5. A closer look at natural selection. First of all, we will define natural selection as the differential reproduction of genotypes. There are also four key components to natural selection.

  1. The initial statements that Darwin makes is that organisms have the tendency to over reproduce.

  2. Fortunately, there are environmental restrictions (such as limited resources, space, disease, etc.) that lead to ...

  3. A [metaphorical] struggle for existence (competition).

  4. Genetic (heritable) variation within populations means that some individuals have characteristics that make them more likely to have offspring or have more offspring that survive to reproduce.

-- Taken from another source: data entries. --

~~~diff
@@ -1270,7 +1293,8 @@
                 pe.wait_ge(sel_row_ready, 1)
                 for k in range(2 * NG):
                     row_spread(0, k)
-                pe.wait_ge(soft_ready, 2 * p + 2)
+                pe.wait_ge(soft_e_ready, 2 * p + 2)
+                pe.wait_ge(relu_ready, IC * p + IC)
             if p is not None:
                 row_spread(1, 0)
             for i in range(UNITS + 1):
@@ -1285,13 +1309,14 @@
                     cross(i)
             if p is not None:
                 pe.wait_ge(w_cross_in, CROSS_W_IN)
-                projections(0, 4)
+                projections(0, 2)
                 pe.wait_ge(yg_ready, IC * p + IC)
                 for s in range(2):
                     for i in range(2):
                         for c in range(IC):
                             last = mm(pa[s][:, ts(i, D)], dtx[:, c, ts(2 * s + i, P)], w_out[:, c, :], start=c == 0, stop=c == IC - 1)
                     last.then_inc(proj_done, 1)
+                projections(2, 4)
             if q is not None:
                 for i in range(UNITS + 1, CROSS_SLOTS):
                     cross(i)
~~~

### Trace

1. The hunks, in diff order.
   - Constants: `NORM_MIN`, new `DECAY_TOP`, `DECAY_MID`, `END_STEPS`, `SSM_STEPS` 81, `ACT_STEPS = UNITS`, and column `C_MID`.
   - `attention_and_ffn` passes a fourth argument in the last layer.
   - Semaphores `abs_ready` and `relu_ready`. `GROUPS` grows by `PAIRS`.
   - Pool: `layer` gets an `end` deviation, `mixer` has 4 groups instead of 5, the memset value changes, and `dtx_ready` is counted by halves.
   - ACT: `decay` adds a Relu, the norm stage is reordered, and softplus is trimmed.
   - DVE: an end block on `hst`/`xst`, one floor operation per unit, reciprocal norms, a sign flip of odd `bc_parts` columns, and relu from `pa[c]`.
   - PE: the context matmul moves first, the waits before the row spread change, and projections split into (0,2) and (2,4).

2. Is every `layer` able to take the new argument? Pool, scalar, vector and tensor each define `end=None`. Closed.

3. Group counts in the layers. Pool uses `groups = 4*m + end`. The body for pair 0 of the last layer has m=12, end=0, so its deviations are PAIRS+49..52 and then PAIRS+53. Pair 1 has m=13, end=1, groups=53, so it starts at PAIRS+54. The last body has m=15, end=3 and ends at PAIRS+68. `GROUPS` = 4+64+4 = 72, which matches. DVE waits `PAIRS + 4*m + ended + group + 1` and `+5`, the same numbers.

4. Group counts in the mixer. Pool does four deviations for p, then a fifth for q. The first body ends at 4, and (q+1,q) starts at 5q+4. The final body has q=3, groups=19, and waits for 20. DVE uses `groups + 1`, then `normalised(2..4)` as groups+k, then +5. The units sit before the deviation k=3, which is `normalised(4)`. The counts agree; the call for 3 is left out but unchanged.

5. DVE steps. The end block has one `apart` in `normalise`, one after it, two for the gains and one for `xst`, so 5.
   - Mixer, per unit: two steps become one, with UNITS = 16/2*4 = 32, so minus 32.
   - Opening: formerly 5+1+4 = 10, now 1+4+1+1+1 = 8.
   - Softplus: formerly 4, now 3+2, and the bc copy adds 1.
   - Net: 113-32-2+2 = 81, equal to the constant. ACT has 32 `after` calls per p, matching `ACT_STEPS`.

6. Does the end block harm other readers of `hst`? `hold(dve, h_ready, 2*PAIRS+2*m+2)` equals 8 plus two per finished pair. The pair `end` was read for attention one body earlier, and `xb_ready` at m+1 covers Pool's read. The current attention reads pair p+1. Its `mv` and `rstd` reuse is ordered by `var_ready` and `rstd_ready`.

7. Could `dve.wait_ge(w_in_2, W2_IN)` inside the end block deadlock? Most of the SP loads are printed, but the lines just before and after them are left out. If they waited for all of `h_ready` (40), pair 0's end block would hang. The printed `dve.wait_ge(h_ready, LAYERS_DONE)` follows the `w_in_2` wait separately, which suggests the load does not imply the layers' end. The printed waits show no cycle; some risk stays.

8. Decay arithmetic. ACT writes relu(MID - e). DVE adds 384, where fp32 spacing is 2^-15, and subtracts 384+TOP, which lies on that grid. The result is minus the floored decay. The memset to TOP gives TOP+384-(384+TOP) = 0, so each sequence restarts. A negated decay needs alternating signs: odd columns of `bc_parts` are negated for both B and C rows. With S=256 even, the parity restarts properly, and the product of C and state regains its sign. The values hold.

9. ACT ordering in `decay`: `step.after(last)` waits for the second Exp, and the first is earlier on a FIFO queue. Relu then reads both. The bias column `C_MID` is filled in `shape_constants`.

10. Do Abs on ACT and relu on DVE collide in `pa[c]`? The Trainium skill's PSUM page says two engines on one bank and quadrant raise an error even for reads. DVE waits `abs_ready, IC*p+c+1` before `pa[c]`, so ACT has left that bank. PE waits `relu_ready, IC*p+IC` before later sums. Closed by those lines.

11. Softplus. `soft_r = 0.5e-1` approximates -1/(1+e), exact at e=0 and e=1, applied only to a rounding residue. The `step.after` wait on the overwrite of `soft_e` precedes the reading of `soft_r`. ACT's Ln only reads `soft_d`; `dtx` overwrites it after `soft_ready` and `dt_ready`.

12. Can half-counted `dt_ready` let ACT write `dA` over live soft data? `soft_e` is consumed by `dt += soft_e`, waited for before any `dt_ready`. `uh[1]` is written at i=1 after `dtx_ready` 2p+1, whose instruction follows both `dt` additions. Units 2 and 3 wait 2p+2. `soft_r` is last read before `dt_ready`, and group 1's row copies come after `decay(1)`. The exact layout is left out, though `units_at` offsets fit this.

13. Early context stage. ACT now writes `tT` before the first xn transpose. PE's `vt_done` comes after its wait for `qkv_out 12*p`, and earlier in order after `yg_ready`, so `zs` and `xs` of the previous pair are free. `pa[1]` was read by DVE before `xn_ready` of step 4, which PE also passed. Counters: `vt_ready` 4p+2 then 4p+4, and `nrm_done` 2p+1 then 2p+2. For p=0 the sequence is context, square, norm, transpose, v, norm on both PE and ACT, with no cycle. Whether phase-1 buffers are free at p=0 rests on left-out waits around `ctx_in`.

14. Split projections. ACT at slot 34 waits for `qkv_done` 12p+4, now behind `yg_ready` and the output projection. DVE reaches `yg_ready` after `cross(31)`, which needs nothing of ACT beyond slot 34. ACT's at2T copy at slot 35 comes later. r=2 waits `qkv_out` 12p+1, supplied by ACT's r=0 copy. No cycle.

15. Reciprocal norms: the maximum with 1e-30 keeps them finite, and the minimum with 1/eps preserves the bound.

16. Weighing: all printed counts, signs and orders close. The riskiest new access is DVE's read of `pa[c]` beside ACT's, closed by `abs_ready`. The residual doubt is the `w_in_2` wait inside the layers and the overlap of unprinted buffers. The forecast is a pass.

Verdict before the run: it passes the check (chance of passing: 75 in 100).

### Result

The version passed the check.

As a result of these four conditions, adaptive traits will persist (this is Natural Selection)

 

Activity: Use the links on Natural Selection from SciLinks (look to the right) and then download this pdf file (you'll need adobe reader) to help you assess the value of two resources on this topic.

 

 

Interestingly, if you tie in the idea that the environment always changes (thus changing the environmental restrictions), the result is the selected trait changes and this is Evolution!

 

 

6. Modern areas of study have provided evidence of and applications for evolutionary biology.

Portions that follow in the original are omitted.